Magnolia, by James Sias

Focus now on a magnolia. It is deceptively easy to think it just sits there, as if it were always there, looking lovely. By actively creating and maintaining itself, it too induces an array of things that matter to it. It does not exist in mere space surrounded by mere matter. Some things it actively seeks, or is drawn toward; others it actively avoids. Mattering needs to be understood in terms of the magnolia’s ongoing self-production, and cannot be smoothly assimilated to the “behavior” of mere puddles or water wheels, since those things don’t engage in any sort of self-creation, and nothing “shows up” to them as to-be-acted-upon in some way or other, as possibilities or opportunities for action.

Think of the magnolia’s origin. Decades ago, a seed settled, pressed unwittingly into the soil by squirrels, raccoons, chipmunks, and deer. It arrived along a network of impromptu streamlets, the result of spring rains, from another teacup magnolia. That seed was a marvelous thing:  the tiny germ of what would become an enormous tree, shrouded in a case of nutrients, shrouded again in a hard protective coat, able to withstand substantial temperature changes and mechanical perturbations.

A lot had to happen for the magnolia’s initial shoot to make its way to the surface. Absorbing water from the soil, its cells expanded and divided, over and again. Surrounding the membranes were rigid walls made of cellulose, a type of carbohydrate, the main substance in wood. They also contained various lipids, which are waterproof. Cells eventually differentiated and specialized, forming distinct types of tissue, such as the epidermis. Walls of the cells of the epidermis created cutin and other waxes that are indigestible and unappealing to many bacteria, fungi and animals

Once it broke ground, to get energy through photosynthesis, our magnolia seedling needed light and carbon dioxide for photosynthesis. First building buds along its stem, it created branches and leaves, which increased its access to light and carbon dioxide. These leaves were also a burden, for they increased the mechanical stress on the whole plant, by catching wind, acting like sails. The tree must have created cells that were not so rigid that branches or the stem would crack under temporary but sustained and substantial increases of pressure. Exposure to wind, like exposure to sunlight, depends on atmospheric conditions, topography, and the size and distribution of neighboring plants. These fluctuate over time. Our tree had to adjust accordingly.
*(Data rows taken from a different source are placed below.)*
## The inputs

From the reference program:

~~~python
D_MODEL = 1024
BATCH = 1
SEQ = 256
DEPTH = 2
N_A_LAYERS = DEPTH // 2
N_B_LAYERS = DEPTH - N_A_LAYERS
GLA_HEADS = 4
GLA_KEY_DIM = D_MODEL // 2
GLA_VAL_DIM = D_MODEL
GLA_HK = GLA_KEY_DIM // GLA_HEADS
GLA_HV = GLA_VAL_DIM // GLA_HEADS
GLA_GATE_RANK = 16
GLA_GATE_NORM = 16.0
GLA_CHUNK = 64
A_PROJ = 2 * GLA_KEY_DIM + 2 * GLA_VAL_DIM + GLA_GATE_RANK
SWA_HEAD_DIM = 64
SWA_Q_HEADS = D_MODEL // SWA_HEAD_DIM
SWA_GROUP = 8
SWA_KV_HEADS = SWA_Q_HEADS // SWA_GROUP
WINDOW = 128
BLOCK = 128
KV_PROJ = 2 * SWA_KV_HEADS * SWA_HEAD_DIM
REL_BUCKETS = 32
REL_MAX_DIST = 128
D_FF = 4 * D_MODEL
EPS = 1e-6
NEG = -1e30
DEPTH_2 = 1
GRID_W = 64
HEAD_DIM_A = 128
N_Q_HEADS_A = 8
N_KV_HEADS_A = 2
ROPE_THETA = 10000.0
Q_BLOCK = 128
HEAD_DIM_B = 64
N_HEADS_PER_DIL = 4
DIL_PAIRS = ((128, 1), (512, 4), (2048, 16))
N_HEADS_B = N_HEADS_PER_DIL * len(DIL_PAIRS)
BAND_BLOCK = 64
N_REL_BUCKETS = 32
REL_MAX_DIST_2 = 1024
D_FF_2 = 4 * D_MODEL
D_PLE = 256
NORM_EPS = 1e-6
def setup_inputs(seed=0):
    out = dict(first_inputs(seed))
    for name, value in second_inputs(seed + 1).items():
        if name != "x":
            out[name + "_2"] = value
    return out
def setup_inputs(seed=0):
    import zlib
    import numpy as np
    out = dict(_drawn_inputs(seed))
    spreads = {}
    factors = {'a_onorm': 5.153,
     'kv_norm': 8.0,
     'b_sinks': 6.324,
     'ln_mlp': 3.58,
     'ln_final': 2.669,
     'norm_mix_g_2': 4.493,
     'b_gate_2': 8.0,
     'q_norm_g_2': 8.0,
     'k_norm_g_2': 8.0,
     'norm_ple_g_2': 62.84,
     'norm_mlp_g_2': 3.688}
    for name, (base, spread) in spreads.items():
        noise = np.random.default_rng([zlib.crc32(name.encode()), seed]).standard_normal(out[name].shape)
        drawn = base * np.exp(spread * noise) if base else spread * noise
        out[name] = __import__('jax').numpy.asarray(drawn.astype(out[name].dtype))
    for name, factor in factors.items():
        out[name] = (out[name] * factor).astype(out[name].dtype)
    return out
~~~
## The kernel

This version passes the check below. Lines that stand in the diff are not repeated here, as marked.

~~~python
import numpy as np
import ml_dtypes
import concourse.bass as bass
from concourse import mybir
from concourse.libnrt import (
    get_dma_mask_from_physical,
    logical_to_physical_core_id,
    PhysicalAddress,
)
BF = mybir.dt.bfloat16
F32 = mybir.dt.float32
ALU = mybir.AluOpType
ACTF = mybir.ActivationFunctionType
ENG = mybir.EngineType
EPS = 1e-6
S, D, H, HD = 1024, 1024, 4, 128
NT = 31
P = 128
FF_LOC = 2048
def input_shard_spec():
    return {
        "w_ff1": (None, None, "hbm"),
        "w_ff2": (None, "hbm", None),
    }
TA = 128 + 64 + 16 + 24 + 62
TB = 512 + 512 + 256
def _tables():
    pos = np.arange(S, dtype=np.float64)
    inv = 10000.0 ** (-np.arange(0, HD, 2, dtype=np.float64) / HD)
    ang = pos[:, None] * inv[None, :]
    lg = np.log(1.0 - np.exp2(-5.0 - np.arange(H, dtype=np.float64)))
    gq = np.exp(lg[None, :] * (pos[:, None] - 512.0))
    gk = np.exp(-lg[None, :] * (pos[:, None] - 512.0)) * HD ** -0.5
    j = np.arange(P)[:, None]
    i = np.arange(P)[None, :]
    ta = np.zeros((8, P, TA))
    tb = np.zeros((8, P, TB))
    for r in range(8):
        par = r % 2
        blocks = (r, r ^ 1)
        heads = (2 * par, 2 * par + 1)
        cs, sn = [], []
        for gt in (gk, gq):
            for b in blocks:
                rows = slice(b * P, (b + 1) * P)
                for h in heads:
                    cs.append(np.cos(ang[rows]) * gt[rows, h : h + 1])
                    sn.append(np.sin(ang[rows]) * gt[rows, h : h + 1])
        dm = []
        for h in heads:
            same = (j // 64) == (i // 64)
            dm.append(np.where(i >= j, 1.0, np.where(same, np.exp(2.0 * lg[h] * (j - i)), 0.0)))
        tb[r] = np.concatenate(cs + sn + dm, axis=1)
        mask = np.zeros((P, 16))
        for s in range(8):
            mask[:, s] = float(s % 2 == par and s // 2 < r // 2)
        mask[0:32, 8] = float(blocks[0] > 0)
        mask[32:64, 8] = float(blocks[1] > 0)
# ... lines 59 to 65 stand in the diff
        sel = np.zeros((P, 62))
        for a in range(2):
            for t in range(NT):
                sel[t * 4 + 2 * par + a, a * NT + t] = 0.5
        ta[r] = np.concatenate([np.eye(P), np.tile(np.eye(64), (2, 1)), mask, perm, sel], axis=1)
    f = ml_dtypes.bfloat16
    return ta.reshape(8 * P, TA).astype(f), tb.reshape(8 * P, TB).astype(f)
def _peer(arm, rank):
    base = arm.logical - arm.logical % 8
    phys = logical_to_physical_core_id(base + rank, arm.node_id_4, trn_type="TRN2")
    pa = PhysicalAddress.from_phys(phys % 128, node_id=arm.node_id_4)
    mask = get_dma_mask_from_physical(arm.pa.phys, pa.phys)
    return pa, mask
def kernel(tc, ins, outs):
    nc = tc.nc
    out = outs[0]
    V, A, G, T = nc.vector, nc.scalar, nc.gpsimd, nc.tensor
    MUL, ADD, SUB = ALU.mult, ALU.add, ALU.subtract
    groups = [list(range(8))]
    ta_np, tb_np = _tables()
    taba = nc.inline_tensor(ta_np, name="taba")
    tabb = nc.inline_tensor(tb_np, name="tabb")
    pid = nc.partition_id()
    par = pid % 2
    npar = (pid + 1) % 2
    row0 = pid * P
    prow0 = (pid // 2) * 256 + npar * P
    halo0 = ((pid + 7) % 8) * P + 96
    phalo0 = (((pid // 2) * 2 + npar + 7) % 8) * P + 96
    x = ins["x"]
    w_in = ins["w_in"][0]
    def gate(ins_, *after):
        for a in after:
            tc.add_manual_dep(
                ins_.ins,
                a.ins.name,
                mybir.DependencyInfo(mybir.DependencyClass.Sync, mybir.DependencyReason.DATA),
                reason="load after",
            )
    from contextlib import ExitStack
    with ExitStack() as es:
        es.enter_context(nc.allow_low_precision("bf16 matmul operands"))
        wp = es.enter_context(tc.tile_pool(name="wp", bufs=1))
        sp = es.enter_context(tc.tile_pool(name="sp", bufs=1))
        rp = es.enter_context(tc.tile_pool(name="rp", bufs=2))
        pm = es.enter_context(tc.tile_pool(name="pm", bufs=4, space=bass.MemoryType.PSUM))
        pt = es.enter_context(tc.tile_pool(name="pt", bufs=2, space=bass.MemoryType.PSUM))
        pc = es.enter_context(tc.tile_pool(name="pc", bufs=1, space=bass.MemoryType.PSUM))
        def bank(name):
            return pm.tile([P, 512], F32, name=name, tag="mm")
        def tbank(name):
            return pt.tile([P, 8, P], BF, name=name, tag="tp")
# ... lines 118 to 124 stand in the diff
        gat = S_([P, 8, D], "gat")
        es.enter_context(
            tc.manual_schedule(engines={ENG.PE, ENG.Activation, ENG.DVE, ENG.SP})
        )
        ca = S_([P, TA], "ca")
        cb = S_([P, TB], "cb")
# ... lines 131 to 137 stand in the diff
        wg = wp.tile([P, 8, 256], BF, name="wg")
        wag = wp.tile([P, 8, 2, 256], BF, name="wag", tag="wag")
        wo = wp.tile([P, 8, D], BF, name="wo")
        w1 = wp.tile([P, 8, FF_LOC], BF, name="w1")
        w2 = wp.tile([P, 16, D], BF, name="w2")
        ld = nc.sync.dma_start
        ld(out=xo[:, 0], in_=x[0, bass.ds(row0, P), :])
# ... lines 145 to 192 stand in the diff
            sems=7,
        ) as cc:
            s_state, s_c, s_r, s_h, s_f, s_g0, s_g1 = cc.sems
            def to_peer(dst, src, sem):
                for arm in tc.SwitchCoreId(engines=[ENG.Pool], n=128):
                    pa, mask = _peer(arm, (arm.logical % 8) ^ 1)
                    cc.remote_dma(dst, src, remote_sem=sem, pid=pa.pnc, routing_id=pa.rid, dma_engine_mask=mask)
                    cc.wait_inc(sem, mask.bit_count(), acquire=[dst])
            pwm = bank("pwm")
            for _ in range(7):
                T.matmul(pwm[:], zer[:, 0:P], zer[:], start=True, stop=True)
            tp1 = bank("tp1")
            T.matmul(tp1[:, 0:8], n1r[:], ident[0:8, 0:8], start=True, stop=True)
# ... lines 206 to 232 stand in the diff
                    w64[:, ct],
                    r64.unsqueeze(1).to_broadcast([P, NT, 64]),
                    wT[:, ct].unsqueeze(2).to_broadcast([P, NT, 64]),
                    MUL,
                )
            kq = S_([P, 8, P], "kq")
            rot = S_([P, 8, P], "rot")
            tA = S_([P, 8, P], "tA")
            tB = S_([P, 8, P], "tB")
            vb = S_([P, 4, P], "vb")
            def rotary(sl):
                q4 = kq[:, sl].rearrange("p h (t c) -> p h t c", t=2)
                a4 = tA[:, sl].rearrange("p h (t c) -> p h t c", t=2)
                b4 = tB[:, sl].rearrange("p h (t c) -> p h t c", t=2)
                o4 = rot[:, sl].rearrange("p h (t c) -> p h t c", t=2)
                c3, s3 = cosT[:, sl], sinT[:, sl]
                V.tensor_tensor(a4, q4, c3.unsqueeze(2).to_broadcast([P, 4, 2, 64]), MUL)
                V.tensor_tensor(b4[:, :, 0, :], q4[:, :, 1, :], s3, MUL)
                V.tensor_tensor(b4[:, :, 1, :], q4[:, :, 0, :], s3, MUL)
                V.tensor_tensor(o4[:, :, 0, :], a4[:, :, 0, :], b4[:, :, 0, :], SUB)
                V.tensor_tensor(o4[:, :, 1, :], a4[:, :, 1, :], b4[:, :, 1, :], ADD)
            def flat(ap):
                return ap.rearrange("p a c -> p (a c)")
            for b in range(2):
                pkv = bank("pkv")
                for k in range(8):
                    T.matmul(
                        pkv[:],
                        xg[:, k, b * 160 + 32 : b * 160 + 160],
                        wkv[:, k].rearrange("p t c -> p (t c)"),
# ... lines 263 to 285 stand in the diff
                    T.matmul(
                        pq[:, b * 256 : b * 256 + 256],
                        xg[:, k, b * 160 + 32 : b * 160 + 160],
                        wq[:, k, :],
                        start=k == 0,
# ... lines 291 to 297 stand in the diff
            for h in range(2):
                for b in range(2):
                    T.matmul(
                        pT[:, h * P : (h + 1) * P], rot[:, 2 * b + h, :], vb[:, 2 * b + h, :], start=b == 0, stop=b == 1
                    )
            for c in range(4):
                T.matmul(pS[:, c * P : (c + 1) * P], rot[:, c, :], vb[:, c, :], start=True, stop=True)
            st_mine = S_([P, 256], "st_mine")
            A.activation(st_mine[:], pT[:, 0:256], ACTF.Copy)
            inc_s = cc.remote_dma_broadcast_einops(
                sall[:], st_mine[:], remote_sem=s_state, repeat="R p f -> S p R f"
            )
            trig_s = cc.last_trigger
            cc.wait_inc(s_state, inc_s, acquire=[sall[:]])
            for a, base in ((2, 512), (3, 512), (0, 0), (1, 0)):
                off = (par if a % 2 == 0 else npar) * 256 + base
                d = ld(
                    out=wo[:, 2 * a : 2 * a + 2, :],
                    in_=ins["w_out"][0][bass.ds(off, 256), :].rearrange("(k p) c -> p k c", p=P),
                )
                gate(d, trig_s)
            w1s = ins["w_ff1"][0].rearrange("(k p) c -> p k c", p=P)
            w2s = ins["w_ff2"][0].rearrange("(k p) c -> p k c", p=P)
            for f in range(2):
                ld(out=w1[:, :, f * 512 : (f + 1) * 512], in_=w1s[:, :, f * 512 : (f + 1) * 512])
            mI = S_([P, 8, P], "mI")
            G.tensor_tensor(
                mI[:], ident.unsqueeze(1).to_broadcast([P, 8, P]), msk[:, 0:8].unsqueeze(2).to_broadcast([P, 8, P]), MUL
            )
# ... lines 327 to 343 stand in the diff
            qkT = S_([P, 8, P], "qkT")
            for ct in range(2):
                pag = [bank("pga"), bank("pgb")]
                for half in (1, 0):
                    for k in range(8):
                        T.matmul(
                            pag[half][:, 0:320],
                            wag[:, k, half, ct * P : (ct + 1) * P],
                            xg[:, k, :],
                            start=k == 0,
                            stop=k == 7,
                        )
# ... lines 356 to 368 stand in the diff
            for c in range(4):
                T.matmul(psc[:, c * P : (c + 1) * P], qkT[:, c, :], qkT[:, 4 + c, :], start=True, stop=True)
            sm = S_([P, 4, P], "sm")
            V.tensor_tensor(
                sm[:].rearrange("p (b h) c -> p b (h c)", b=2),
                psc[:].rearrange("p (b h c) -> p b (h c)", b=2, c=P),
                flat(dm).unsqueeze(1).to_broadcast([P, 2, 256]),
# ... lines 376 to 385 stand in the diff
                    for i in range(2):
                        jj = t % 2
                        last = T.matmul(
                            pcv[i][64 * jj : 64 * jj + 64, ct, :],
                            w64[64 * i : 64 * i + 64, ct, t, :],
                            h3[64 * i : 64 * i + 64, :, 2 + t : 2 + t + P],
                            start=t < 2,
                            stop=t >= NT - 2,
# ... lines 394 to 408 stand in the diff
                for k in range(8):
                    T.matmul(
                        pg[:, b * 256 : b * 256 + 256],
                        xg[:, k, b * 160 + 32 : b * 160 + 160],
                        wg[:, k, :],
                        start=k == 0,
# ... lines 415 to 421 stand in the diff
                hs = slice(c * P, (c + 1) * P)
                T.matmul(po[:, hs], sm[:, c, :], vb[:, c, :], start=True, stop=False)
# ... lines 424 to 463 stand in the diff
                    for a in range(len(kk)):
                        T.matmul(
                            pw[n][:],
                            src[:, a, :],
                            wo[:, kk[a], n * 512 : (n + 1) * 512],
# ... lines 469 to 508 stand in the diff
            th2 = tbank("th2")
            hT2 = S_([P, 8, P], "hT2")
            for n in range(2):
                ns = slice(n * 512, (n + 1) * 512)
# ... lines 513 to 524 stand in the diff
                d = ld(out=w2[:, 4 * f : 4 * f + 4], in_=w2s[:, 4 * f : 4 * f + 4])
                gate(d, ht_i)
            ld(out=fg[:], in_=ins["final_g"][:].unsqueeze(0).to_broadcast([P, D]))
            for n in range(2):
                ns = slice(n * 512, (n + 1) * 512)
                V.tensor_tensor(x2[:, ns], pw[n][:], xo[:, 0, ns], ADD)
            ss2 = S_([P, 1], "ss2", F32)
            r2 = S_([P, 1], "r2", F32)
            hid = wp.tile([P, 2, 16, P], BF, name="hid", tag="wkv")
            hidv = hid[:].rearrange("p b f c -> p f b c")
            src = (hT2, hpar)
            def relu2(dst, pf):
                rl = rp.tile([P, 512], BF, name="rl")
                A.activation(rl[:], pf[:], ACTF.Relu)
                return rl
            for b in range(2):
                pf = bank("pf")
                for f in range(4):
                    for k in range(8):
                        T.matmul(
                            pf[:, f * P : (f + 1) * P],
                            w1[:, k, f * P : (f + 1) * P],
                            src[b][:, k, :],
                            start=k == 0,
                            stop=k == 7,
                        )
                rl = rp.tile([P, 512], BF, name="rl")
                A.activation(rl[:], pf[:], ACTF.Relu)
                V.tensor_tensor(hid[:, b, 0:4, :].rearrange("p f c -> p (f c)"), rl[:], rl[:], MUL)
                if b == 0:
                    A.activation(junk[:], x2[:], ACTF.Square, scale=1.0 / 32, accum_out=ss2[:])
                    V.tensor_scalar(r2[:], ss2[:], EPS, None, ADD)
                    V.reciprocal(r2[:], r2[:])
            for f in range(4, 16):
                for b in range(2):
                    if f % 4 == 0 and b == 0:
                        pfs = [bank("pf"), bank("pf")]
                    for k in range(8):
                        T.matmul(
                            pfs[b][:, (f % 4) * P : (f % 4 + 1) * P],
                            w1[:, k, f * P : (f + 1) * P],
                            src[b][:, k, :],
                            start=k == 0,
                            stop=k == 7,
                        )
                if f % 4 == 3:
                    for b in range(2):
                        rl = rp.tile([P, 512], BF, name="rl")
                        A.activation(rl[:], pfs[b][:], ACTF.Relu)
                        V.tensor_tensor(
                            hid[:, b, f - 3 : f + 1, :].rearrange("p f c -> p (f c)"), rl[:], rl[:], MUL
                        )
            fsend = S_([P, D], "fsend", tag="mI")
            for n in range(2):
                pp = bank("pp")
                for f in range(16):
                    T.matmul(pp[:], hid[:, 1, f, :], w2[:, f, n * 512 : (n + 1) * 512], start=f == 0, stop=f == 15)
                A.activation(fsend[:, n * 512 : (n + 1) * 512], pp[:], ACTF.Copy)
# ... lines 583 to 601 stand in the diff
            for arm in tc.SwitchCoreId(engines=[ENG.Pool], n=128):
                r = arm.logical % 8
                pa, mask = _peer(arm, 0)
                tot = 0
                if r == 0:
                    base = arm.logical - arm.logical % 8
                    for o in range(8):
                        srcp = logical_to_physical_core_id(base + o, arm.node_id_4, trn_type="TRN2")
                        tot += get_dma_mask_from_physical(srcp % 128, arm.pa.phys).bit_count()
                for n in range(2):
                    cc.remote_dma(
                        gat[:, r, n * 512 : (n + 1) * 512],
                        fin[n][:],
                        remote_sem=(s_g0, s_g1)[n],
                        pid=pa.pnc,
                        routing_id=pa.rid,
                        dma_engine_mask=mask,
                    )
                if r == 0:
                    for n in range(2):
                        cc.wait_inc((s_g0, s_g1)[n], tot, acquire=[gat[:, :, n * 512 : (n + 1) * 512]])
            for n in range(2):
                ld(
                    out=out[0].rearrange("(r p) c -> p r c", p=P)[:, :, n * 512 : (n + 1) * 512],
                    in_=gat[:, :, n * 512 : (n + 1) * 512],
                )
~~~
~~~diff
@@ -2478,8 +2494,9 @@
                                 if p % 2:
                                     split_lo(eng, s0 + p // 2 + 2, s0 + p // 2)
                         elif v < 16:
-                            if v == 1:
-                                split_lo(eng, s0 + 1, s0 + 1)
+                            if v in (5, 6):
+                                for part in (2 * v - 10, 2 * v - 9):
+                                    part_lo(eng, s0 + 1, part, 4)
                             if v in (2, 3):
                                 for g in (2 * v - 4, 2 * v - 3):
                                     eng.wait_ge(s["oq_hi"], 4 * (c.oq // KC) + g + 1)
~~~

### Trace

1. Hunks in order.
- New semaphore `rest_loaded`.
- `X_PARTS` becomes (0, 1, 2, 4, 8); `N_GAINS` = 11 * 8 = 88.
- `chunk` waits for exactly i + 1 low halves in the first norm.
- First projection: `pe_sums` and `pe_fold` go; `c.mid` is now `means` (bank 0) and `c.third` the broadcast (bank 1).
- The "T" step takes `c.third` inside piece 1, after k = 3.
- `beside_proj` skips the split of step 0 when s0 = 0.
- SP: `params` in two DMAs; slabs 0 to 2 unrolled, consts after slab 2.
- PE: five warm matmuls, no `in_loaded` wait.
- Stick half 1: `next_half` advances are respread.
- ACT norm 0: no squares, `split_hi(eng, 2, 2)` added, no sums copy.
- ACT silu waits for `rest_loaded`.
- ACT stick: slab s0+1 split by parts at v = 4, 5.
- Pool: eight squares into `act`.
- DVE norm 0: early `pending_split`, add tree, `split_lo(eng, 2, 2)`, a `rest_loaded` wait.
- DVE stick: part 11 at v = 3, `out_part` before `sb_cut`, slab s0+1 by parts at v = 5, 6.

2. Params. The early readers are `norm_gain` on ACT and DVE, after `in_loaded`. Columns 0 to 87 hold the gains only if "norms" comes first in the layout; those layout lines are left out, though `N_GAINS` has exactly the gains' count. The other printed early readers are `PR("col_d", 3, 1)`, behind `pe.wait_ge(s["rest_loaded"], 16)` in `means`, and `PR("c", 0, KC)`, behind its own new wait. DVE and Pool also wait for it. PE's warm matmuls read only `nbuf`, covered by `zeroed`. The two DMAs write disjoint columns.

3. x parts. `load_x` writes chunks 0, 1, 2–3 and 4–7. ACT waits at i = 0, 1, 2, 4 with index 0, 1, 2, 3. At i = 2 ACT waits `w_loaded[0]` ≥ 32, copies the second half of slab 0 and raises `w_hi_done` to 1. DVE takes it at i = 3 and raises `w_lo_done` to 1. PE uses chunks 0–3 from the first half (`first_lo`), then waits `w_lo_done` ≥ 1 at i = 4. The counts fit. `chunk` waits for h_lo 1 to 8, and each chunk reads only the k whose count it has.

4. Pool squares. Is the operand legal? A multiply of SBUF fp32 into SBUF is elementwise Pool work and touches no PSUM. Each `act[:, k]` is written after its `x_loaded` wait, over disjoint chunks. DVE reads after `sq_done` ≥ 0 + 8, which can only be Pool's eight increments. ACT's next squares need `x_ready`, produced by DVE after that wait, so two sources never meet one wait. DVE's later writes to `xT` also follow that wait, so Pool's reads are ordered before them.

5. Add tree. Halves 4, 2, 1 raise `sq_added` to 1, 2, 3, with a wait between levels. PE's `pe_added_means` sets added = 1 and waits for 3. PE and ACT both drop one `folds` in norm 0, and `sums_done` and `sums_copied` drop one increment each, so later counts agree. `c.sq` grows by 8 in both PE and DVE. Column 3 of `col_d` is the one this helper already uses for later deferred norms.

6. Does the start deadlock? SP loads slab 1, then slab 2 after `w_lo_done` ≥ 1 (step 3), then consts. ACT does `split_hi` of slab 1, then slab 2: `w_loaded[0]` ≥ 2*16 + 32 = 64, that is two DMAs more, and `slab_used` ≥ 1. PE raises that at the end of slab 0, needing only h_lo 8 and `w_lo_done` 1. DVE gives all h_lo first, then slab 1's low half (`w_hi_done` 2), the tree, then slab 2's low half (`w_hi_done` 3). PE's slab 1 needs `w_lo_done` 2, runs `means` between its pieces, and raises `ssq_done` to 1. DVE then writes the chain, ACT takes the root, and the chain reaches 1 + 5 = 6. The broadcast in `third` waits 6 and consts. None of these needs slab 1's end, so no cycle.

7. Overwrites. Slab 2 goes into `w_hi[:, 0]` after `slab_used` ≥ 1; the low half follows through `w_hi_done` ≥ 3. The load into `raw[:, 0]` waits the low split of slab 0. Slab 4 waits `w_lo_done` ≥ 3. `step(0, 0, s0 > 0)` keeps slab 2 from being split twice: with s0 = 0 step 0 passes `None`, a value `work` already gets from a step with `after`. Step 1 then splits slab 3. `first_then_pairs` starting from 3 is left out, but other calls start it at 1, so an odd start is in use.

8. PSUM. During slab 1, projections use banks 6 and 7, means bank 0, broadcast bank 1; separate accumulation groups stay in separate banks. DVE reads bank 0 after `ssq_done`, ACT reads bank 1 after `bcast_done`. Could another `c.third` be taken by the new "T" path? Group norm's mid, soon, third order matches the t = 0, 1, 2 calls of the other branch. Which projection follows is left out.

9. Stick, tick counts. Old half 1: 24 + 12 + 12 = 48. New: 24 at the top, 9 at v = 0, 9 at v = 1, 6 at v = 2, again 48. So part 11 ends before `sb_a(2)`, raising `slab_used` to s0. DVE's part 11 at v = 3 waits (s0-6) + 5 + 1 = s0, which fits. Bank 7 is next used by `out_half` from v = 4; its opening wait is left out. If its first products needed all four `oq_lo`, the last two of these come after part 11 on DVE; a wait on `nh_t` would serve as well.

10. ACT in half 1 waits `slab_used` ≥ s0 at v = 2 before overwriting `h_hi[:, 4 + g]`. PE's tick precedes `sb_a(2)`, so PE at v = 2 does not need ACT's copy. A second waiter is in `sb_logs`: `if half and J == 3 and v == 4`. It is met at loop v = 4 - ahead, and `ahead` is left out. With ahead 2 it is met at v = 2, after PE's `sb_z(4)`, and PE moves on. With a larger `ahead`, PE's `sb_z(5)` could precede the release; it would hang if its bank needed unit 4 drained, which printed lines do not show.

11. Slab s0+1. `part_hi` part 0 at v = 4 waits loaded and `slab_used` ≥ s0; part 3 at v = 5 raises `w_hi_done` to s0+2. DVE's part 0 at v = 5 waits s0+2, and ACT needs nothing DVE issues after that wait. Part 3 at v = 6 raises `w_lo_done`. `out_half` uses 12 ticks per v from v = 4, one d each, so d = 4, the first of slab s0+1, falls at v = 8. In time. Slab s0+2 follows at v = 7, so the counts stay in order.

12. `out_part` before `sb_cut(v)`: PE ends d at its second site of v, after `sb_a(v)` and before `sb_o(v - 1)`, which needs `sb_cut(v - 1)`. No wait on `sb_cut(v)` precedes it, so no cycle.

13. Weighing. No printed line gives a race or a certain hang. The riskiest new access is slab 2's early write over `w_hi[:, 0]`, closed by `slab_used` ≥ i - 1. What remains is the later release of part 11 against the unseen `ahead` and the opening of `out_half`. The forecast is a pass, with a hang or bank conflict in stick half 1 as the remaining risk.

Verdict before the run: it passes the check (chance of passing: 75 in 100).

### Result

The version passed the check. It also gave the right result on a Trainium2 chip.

Below the surface, in the soil, the roots continued to grow, increasing the surface area that was exposed to water, increasing how much water and nutrients the plant absorbed. The larger root system also helped anchor the plant, counterbalancing the increase in size above the surface.

Photosynthesis is the main means by which our magnolia created energy. It involves a careful tradeoff. Gas exchange is the process by which a plant absorbs carbon dioxide and releases oxygen. It occurs through hundreds of stomata, pores found mainly on the underside of leaves. They are spaces bordered by two “guard cells.” When those cells swell with water, the stoma opens. When they are not swollen, the stoma is closed. Typically, stomata open during the day, when sunlight is available for photosynthesis. They close at night, when sunlight isn’t available for photosynthesis. Gas exchange inevitably results in water loss, or transpiration, because water vapor escapes through the stomata. So, our magnolia must have carefully regulated the opening and closing of its stomata.

Day after day, month after month, year after year, our magnolia did these things. Representative of the majority of plants (the vascular, seed-bearing, flowering plants), throughout its life, our magnolia has actively maintained itself in the face of changing and sometimes dangerous conditions, thereby disclosing a world of things with significance for it. Many of its responses to its environment register the significance of items in ways that guide its behavior, enabling its ongoing existence. For this reason it is plausible to say that it perceives, and in that respect, has a mind.

7 Comments

  1. Hi Chauncey, thanks so much for your posts this week. I have two big-picture questions, each building off of a question I asked you before.

    – Regarding the question whether plants represent: suppose you are right that there’s no explanatory payoff in postulating internal representations as causes of the plant’s behavior. Yet in this last post you say:

    “Representative of the majority of plants (the vascular, seed-bearing, flowering plants), throughout its life, our magnolia has actively maintained itself in the face of changing and sometimes dangerous conditions, thereby disclosing a world of things with significance for it. Many of its responses to its environment register the significance of items in ways that guide its behavior, enabling its ongoing existence. For this reason it is plausible to say that it perceives, and in that respect, has a mind.”

    I am open to the idea that this sort of organism-level description could be apt even if there aren’t any representational states at the sub-organism level. But isn’t there *a* sense of representation in which perceiving, or registering the significance of, items in the world around one is itself a form of representation? After all, that’s what paradigmatically representational achievements like perception, thought, etc. amount to. (Obviously I am not using ‘representation’ in a weighty sense here: perception will be representational in this sense even on a direct realist view.) On this way of thinking, your view would seem to be that (some) *plants* represent their environments even though there (perhaps) aren’t any internal states of those plants that do so. Would you be comfortable with this way of putting it?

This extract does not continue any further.